Noonan: My son is twelve, and if I went into politics he and I wouldn’t be able to watch The Simpsons and The Nanny together every night. And we like to do that, and trying to be a good mother is important to me. Jackie Onassis told me once that if you get that right you got everything right, and if you get it wrong you got everything wrong, and I believe that. Clare Boothe Luce thought that by the end too. So: where I am is where I ought to be, and where I want to be.

Lopez: If not Pataki, how about Rep. Rick Lazio, Rep. Jack Quinn, Ted Forstmann? Or a Peter King — who is a pro-lifer who didn’t vote for impeachment? Who else makes a viable opponent for Hillary?

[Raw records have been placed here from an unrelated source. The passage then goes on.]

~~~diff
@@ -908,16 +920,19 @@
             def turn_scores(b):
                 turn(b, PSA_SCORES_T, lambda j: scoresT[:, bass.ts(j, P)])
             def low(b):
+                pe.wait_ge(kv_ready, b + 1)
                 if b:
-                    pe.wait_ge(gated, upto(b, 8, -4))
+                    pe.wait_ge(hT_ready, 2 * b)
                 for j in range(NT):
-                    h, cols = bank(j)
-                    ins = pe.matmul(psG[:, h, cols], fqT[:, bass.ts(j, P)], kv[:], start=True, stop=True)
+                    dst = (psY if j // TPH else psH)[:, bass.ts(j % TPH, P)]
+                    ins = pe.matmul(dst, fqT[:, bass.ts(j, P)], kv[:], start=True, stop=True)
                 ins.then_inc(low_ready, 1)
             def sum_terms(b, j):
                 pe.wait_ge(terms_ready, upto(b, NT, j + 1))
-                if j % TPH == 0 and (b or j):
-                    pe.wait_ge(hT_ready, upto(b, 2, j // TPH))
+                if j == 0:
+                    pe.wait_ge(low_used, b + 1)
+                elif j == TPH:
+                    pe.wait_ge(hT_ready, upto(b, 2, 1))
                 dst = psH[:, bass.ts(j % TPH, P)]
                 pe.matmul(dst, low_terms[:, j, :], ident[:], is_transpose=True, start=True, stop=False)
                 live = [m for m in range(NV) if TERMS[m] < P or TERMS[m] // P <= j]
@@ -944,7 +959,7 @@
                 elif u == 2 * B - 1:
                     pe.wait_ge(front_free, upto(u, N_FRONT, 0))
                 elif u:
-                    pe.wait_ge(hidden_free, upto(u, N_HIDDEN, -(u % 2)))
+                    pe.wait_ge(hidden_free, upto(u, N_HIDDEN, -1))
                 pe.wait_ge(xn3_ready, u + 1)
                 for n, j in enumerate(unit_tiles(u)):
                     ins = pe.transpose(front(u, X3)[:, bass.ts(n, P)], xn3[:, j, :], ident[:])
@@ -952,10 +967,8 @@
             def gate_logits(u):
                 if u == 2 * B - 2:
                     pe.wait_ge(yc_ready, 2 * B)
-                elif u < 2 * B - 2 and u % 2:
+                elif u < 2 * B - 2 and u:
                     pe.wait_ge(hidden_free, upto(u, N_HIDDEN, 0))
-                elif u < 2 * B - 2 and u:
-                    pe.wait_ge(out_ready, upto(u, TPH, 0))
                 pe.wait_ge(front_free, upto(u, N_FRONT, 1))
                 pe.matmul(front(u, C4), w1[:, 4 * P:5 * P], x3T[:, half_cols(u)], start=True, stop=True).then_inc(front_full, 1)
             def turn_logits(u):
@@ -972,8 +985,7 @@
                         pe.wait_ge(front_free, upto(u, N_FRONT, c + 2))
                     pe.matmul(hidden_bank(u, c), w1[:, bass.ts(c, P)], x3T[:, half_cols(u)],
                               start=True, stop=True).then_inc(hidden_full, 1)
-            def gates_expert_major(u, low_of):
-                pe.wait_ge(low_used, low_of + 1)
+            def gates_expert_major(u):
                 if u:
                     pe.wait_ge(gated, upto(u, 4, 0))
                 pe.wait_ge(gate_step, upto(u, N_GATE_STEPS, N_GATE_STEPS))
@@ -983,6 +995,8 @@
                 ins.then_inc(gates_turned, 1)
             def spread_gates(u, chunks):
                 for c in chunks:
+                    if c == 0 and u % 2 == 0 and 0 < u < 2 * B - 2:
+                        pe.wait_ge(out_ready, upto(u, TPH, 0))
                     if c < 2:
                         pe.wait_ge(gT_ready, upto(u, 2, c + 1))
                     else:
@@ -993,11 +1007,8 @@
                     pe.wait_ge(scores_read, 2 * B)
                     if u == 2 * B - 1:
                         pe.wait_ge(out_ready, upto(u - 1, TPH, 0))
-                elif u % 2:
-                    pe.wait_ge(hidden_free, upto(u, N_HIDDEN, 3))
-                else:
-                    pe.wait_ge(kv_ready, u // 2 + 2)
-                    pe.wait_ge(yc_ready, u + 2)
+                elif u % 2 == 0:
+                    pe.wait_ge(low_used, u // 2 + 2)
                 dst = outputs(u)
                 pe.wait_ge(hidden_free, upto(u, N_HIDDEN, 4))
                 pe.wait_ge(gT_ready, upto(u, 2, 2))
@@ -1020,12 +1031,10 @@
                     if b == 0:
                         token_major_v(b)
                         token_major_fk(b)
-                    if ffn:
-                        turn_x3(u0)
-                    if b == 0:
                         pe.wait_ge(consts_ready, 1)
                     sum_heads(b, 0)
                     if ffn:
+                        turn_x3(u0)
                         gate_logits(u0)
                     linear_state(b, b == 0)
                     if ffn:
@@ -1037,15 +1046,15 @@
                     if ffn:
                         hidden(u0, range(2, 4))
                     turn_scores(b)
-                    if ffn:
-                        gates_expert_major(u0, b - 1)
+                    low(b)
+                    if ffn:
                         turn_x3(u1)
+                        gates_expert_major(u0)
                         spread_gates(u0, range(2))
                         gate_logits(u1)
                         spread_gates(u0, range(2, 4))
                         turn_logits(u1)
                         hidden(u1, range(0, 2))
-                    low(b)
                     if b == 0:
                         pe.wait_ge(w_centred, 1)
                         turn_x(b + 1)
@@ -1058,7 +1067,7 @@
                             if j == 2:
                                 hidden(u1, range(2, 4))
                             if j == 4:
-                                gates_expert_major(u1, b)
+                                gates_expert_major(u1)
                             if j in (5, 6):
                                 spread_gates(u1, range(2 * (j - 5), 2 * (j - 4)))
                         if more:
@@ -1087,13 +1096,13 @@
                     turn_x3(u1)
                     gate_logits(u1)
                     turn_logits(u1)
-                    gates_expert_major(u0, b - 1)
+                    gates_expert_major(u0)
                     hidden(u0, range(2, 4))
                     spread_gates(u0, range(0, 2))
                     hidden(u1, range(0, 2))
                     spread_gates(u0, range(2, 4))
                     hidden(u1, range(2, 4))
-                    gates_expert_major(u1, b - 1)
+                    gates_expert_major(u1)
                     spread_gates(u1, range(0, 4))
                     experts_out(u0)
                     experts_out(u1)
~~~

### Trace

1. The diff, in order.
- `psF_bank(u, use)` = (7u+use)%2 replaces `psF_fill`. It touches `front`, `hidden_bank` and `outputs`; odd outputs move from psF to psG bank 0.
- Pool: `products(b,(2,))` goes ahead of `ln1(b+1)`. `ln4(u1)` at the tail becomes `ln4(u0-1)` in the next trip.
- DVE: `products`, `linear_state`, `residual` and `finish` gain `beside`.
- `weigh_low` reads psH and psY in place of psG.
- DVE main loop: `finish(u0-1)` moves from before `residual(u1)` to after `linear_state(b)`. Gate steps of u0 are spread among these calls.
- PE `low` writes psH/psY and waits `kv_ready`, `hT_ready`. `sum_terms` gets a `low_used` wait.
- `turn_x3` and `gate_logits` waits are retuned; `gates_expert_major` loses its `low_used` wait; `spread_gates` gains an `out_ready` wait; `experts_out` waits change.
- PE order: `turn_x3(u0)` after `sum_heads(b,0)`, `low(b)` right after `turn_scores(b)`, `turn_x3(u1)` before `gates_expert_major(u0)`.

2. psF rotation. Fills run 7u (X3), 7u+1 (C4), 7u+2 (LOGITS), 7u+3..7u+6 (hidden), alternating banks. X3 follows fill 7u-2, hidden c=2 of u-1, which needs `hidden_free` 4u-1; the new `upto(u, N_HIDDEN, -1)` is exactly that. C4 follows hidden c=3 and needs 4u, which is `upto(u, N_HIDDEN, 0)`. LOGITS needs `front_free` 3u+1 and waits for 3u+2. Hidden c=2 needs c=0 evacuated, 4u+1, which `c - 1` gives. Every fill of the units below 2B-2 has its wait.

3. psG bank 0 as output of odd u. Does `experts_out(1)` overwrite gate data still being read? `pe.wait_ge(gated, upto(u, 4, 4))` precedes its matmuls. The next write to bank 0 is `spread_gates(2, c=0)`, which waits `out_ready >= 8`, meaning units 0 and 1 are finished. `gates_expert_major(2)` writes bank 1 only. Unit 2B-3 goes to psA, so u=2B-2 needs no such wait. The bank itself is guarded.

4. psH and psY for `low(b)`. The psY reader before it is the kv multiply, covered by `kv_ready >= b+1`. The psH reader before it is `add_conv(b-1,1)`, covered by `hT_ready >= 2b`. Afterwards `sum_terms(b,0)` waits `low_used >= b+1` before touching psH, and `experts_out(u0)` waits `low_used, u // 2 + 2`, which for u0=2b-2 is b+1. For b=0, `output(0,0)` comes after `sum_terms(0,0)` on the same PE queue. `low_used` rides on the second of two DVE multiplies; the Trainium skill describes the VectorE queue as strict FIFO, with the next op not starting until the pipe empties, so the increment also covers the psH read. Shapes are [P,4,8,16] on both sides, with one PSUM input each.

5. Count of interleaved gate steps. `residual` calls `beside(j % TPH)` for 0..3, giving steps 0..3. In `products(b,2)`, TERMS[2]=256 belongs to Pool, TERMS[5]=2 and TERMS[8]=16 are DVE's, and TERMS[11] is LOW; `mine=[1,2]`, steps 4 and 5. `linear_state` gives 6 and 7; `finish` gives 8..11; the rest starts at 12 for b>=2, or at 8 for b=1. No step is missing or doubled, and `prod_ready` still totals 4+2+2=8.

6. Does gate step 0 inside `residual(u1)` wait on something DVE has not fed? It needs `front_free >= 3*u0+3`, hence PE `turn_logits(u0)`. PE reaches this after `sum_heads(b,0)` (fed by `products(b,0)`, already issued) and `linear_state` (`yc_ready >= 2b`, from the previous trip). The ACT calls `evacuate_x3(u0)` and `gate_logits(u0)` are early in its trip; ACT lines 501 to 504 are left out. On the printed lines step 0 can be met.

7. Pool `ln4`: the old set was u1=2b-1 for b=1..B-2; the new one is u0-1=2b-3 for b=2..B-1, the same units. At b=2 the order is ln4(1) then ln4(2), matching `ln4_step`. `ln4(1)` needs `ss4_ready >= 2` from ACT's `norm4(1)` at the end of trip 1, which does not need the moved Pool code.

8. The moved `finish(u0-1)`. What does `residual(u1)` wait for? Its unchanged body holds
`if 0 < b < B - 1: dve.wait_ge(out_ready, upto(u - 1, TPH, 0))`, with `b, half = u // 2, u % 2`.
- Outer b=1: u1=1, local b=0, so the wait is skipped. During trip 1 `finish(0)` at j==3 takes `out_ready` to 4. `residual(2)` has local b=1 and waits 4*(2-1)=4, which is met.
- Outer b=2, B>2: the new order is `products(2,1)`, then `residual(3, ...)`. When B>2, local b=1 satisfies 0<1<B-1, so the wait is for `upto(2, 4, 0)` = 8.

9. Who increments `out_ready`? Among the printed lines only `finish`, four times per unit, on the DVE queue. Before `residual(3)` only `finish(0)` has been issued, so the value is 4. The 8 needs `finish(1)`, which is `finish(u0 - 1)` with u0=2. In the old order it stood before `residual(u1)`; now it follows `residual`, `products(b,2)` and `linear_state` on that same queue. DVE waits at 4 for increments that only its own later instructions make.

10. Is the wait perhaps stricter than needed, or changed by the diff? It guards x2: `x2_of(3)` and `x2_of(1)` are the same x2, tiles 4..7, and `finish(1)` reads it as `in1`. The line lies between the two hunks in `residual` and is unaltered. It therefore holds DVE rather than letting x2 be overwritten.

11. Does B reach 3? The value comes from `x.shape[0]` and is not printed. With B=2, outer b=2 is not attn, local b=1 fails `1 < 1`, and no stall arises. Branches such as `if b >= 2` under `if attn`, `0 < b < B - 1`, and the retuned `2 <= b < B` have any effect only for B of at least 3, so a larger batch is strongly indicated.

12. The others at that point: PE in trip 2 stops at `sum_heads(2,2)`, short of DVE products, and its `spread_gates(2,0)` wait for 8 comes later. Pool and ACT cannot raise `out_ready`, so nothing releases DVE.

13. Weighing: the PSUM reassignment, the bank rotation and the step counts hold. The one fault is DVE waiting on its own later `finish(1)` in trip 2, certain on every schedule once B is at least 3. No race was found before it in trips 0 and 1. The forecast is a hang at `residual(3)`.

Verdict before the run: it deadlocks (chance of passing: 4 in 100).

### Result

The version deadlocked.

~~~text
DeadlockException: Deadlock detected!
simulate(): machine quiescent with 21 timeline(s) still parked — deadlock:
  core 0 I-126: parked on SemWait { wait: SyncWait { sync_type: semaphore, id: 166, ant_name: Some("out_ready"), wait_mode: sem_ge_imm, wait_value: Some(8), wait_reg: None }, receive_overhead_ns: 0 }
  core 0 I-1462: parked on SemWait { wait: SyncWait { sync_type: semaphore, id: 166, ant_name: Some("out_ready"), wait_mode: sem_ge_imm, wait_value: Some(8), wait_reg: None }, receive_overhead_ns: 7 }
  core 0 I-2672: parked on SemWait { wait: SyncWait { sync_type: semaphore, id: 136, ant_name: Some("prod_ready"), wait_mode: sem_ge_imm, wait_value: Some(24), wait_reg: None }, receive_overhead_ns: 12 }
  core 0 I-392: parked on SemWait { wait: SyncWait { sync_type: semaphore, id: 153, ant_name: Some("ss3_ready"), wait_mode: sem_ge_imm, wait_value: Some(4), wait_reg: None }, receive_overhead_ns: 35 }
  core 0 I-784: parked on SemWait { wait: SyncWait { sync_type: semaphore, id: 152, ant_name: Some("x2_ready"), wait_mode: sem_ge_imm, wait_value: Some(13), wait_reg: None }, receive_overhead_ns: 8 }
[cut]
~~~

Noonan: Well, I don’t know. Lazio seems to have bobbled it a bit in the past. He’s young, but he looks like a solid guy. I don’t know anything about Quinn except he’s from Buffalo and voted for impeachment on all four counts, both of which are plusses in my book. And Russ Smith, New York Press‘s “Mugger,” thinks he’s good, and Russ is very smart. Ted Forstmann is a smart, tough guy, and he’s put his money where his mouth is in terms of the school liberation movement. I don’t know how he’d be on the stump, as a candidate. Peter King — I think Peter is a riot because he confuses all categories, and he’s deft and unpredictable, a maverick. He might be surprising.

Lopez: What do you make of the press coverage — of the cancer, of the marriage breakup — Thursday’s hostile press conference? Is there something discomforting about it? Or has the mayor brought it on himself in a way?

Noonan: The press hectored Rudy on Thursday in a way they never have and never will with Hillary. Can you imagine reporters surrounding Hillary and hitting her hard with shouted questions — “Do you think your husband is a rapist?” “Why would Juanita Broaddrick, a Democrat and a supporter of your husband at the time, make this claim if it weren’t true?” “Why did you say you didn’t know Craig Livingston when now we know there are pictures of the two of you standing together and laughing?” “Why did you take spousal privilege in the case of your husband’s illegal violations of the privacy act in the Willey case?” “Why did you say that you didn’t insist on the travel office firings when the notes of your own aides and assistants show you did?” “You hired private eyes in the past to find out about your husband’s dealings with women — why should we believe that you didn’t know what he was doing in the White House, and why should we believe you sincerely meant it when you spoke of a right wing conspiracy?” “Do you understand why some people view you and your husband as a destructive force in American history?” “You’ve never explained how you made a hundred grand on cattle futures overnight — why?” This kind of media swarm — shouted questions, interruptions, etc. — will never descend on Mrs. Clinton. But it is inevitable if you are a Republican. This is no less sad for the fact that we all know it, and have long known it, and know it will not end any time soon.